───── Records provided ─────

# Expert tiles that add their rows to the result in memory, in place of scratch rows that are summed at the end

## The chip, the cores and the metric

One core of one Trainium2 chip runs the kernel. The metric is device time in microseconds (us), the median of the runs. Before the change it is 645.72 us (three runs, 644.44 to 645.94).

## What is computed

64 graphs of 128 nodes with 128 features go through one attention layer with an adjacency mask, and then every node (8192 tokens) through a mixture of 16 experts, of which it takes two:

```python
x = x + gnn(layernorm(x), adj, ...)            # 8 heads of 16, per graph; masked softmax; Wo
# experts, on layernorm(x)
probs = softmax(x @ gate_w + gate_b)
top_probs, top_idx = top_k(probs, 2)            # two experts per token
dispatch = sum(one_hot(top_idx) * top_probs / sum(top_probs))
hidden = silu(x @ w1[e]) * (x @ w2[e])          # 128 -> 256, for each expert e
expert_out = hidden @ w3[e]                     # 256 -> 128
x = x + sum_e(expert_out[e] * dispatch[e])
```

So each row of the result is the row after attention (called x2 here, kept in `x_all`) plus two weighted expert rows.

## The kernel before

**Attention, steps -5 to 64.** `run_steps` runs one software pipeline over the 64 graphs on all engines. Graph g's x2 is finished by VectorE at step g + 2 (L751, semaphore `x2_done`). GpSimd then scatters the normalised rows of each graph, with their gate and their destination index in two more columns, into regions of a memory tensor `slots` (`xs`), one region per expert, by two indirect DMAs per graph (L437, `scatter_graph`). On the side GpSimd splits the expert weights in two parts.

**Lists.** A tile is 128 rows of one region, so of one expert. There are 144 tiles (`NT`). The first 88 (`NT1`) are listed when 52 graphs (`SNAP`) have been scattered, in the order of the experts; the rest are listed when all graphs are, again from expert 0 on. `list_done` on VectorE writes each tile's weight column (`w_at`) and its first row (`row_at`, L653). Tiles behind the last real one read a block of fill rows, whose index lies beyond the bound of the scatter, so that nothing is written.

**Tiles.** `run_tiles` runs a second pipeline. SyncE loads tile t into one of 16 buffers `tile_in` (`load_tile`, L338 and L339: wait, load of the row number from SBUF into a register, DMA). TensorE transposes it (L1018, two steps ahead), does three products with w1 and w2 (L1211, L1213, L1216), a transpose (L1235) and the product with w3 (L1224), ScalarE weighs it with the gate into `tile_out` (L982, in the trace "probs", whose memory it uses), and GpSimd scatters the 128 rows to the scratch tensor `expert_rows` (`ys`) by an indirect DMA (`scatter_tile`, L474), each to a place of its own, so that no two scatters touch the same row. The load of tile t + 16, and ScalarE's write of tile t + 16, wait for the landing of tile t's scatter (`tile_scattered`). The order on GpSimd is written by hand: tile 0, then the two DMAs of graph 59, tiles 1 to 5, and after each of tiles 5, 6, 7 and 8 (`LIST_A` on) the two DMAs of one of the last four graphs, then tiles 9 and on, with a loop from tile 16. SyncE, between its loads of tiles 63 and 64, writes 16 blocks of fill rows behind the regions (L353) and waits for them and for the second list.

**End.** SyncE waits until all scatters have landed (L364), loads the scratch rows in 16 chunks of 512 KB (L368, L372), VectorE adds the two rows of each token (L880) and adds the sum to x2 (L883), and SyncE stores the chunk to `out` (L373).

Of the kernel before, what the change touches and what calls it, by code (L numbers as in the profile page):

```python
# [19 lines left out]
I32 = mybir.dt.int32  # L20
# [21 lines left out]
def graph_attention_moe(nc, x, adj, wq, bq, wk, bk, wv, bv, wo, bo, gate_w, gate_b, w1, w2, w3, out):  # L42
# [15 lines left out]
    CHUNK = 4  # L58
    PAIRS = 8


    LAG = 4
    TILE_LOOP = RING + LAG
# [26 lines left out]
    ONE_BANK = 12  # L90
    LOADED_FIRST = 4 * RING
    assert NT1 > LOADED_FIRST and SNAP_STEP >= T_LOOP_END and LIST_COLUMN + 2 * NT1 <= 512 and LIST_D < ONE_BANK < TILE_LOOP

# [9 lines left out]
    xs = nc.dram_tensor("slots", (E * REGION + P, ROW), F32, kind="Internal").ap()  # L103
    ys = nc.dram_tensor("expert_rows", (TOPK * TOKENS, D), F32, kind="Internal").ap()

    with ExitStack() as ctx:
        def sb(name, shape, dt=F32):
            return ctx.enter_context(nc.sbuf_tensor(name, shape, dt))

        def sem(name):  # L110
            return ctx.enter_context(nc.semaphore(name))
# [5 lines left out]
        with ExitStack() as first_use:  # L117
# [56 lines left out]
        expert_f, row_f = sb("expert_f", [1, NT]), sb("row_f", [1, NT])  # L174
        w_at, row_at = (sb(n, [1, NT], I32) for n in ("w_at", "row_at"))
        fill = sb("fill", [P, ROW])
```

─────

Exercise requirements :: The data should be transcribed exactly, line for line.

Your solution ::
# Expert tiles that add their rows to the result in memory, in place of scratch rows that are summed at the end

## The chip, the cores and the metric

One core of one Trainium2 chip runs the kernel. The metric is device time in microseconds (us), the median of the runs. Before the change it is 645.72 us (three runs, 644.44 to 645.94).

## What is computed

64 graphs of 128 nodes with 128 features go through one attention layer with an adjacency mask, and then every node (8192 tokens) through a mixture of 16 experts, of which it takes two:

```python
x = x + gnn(layernorm(x), adj, ...)            # 8 heads of 16, per graph; masked softmax; Wo
# experts, on layernorm(x)
probs = softmax(x @ gate_w + gate_b)
top_probs, top_idx = top_k(probs, 2)            # two experts per token
dispatch = sum(one_hot(top_idx) * top_probs / sum(top_probs))
hidden = silu(x @ w1[e]) * (x @ w2[e])          # 128 -> 256, for each expert e
expert_out = hidden @ w3[e]                     # 256 -> 128
x = x + sum_e(expert_out[e] * dispatch[e])
```

So each row of the result is the row after attention (called x2 here, kept in `x_all`) plus two weighted expert rows.

## The kernel before

**Attention, steps -5 to 64.** `run_steps` runs one software pipeline over the 64 graphs on all engines. Graph g's x2 is finished by VectorE at step g + 2 (L751, semaphore `x2_done`). GpSimd then scatters the normalised rows of each graph, with their gate and their destination index in two more columns, into regions of a memory tensor `slots` (`xs`), one region per expert, by two indirect DMAs per graph (L437, `scatter_graph`). On the side GpSimd splits the expert weights in two parts.

**Lists.** A tile is 128 rows of one region, so of one expert. There are 144 tiles (`NT`). The first 88 (`NT1`) are listed when 52 graphs (`SNAP`) have been scattered, in the order of the experts; the rest are listed when all graphs are, again from expert 0 on. `list_done` on VectorE writes each tile's weight column (`w_at`) and its first row (`row_at`, L653). Tiles behind the last real one read a block of fill rows, whose index lies beyond the bound of the scatter, so that nothing is written.

**Tiles.** `run_tiles` runs a second pipeline. SyncE loads tile t into one of 16 buffers `tile_in` (`load_tile`, L338 and L339: wait, load of the row number from SBUF into a register, DMA). TensorE transposes it (L1018, two steps ahead), does three products with w1 and w2 (L1211, L1213, L1216), a transpose (L1235) and the product with w3 (L1224), ScalarE weighs it with the gate into `tile_out` (L982, in the trace "probs", whose memory it uses), and GpSimd scatters the 128 rows to the scratch tensor `expert_rows` (`ys`) by an indirect DMA (`scatter_tile`, L474), each to a place of its own, so that no two scatters touch the same row. The load of tile t + 16, and ScalarE's write of tile t + 16, wait for the landing of tile t's scatter (`tile_scattered`). The order on GpSimd is written by hand: tile 0, then the two DMAs of graph 59, tiles 1 to 5, and after each of tiles 5, 6, 7 and 8 (`LIST_A` on) the two DMAs of one of the last four graphs, then tiles 9 and on, with a loop from tile 16. SyncE, between its loads of tiles 63 and 64, writes 16 blocks of fill rows behind the regions (L353) and waits for them and for the second list.

**End.** SyncE waits until all scatters have landed (L364), loads the scratch rows in 16 chunks of 512 KB (L368, L372), VectorE adds the two rows of each token (L880) and adds the sum to x2 (L883), and SyncE stores the chunk to `out` (L373).

Of the kernel before, what the change touches and what calls it, by code (L numbers as in the profile page):

```python
# [19 lines left out]
I32 = mybir.dt.int32  # L20
# [21 lines left out]
def graph_attention_moe(nc, x, adj, wq, bq, wk, bk, wv, bv, wo, bo, gate_w, gate_b, w1, w2, w3, out):  # L42
# [15 lines left out]
    CHUNK = 4  # L58
    PAIRS = 8


    LAG = 4
    TILE_LOOP = RING + LAG
# [26 lines left out]
    ONE_BANK = 12  # L90
    LOADED_FIRST = 4 * RING
    assert NT1 > LOADED_FIRST and SNAP_STEP >= T_LOOP_END and LIST_COLUMN + 2 * NT1 <= 512 and LIST_D < ONE_BANK < TILE_LOOP

# [9 lines left out]
    xs = nc.dram_tensor("slots", (E * REGION + P, ROW), F32, kind="Internal").ap()  # L103
    ys = nc.dram_tensor("expert_rows", (TOPK * TOKENS, D), F32, kind="Internal").ap()

    with ExitStack() as ctx:
        def sb(name, shape, dt=F32):
            return ctx.enter_context(nc.sbuf_tensor(name, shape, dt))

        def sem(name):  # L110
            return ctx.enter_context(nc.semaphore(name))
# [5 lines left out]
        with ExitStack() as first_use:  # L117
# [56 lines left out]
        expert_f, row_f = sb("expert_f", [1, NT]), sb("row_f", [1, NT])  # L174
        w_at, row_at = (sb(n, [1, NT], I32) for n in ("w_at", "row_at"))
        fill = sb("fill", [P, ROW])
```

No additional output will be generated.